Why Does Metal Break? An Introduction to Damage Analysis – Summary
Metal does not fracture on its own. It fractures when, at a specific location, a specific combination of stress history, geometry, material, manufacturing, and environment leads to the local fracture resistance being exceeded. Therefore, failure analysis is not about guessing the mechanism based on first impressions, but rather methodically reconstructing the fracture path. First, evidence must be secured, the fracture examined, and the source identified. Then, the evidence must be correlated with questions regarding design, fabrication, and operating conditions. Only then can the three basic paths of interpretation be meaningfully distinguished. Brittle fracture produces little deformation and progresses rapidly, often involving notching, tensile loading, and low temperatures. Ductile fracture shows prior plastic deformation and usually indicates overloading or insufficient safety margin.

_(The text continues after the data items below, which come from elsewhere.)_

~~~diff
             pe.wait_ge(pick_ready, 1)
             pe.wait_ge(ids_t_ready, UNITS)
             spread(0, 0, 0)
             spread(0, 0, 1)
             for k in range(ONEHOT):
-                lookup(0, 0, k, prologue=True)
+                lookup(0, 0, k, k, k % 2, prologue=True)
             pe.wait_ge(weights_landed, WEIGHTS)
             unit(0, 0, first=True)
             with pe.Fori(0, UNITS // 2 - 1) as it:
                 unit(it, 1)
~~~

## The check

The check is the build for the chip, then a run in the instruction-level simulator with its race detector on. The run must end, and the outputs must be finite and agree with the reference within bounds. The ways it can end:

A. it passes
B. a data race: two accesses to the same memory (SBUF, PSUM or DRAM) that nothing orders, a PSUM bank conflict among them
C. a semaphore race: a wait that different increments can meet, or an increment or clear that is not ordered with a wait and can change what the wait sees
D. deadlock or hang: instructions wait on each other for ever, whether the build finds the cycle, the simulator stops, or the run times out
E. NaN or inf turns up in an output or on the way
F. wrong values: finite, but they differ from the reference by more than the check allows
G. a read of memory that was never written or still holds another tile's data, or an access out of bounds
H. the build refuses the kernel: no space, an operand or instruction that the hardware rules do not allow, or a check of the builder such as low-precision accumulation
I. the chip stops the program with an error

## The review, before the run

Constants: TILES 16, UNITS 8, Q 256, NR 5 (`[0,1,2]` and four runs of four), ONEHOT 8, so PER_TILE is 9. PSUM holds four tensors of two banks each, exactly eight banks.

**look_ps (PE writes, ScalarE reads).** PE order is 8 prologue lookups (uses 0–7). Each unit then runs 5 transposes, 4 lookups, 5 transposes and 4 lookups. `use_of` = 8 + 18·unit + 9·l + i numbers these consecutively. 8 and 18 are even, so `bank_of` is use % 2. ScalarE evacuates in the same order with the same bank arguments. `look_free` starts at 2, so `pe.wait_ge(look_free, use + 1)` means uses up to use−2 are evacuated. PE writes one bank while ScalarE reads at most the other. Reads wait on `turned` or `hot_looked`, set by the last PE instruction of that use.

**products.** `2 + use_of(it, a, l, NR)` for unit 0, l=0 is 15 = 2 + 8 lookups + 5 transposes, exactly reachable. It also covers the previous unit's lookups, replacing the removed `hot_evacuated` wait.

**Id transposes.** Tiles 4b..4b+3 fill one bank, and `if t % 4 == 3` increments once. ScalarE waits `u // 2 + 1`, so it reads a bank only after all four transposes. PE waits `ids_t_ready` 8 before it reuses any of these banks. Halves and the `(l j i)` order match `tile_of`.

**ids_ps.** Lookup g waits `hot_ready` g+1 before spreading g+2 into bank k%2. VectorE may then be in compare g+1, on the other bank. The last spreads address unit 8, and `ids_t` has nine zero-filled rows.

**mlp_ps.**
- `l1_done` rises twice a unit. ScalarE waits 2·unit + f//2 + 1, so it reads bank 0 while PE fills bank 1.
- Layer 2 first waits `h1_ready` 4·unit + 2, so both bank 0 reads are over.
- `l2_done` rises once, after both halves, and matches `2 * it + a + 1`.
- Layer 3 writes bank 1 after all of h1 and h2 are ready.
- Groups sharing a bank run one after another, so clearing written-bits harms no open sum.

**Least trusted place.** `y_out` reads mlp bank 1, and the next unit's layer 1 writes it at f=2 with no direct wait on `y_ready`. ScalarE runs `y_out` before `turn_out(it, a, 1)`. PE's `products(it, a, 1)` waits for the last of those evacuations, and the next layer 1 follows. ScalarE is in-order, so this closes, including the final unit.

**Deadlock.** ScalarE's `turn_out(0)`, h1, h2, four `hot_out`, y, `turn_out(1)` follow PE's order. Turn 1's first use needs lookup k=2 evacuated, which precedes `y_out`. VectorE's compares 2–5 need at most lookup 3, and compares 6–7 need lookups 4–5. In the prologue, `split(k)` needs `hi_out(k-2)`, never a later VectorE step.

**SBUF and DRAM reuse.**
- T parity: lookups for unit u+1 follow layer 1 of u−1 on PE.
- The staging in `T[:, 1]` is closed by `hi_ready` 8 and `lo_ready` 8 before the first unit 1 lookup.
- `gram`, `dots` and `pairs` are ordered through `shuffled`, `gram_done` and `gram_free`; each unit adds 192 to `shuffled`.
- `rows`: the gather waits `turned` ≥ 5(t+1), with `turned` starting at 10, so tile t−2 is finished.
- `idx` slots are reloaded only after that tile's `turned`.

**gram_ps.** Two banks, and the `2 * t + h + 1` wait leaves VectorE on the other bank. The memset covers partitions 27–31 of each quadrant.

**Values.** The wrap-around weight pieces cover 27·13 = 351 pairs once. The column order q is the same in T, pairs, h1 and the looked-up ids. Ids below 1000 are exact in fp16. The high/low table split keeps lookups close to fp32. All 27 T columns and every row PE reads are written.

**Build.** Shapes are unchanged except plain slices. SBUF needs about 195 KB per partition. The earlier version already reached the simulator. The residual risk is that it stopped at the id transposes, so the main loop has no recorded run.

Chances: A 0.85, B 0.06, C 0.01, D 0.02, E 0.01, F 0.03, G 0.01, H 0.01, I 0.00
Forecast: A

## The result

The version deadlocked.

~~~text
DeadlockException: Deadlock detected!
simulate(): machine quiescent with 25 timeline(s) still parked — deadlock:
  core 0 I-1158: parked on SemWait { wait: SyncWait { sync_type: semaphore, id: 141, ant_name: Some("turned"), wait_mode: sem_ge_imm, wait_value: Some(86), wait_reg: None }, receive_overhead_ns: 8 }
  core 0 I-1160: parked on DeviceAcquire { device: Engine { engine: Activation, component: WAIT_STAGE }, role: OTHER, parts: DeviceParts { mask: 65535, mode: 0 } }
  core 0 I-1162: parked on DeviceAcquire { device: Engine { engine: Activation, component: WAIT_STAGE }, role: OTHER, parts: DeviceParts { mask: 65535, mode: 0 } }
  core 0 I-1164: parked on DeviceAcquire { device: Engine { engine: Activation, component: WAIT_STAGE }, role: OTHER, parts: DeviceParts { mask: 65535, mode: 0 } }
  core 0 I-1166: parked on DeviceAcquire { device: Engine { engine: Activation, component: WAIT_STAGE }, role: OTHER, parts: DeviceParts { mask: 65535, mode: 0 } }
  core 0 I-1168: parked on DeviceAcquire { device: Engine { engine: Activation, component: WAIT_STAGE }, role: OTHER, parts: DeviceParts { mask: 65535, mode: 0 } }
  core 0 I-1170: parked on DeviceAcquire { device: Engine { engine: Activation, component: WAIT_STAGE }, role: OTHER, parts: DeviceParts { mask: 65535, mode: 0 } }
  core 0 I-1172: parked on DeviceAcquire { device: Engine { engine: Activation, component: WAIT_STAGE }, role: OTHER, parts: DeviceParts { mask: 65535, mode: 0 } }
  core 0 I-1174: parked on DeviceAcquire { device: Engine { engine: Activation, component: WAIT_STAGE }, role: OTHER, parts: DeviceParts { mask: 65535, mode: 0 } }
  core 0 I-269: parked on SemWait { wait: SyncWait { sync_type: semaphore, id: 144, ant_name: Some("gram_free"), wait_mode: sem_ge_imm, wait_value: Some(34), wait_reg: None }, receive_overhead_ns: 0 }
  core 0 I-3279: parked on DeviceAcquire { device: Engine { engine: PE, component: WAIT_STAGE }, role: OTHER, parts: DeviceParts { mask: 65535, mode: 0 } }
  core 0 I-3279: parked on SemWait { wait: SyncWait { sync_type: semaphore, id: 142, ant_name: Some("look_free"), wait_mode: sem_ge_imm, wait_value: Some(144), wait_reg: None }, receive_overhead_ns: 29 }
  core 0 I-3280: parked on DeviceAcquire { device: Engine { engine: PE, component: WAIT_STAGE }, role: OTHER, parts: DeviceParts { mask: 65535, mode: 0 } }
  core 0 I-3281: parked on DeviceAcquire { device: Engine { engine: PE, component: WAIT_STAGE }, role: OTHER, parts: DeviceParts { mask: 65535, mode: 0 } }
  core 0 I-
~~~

Fatigue fracture develops in stages, often during normal operation, and its essence is that the vast majority of the component’s service life is spent on crack initiation and growth before final failure occurs. In more complex cases, this picture is completed by fracture mechanics, which reduces the problem to the relationship between stress, crack length, and the material’s resistance to crack propagation. It is precisely this way of thinking that allows us not only to describe that a component has fractured, but to understand why it fractured and what needs to be changed so that the next one does not fracture in the same way.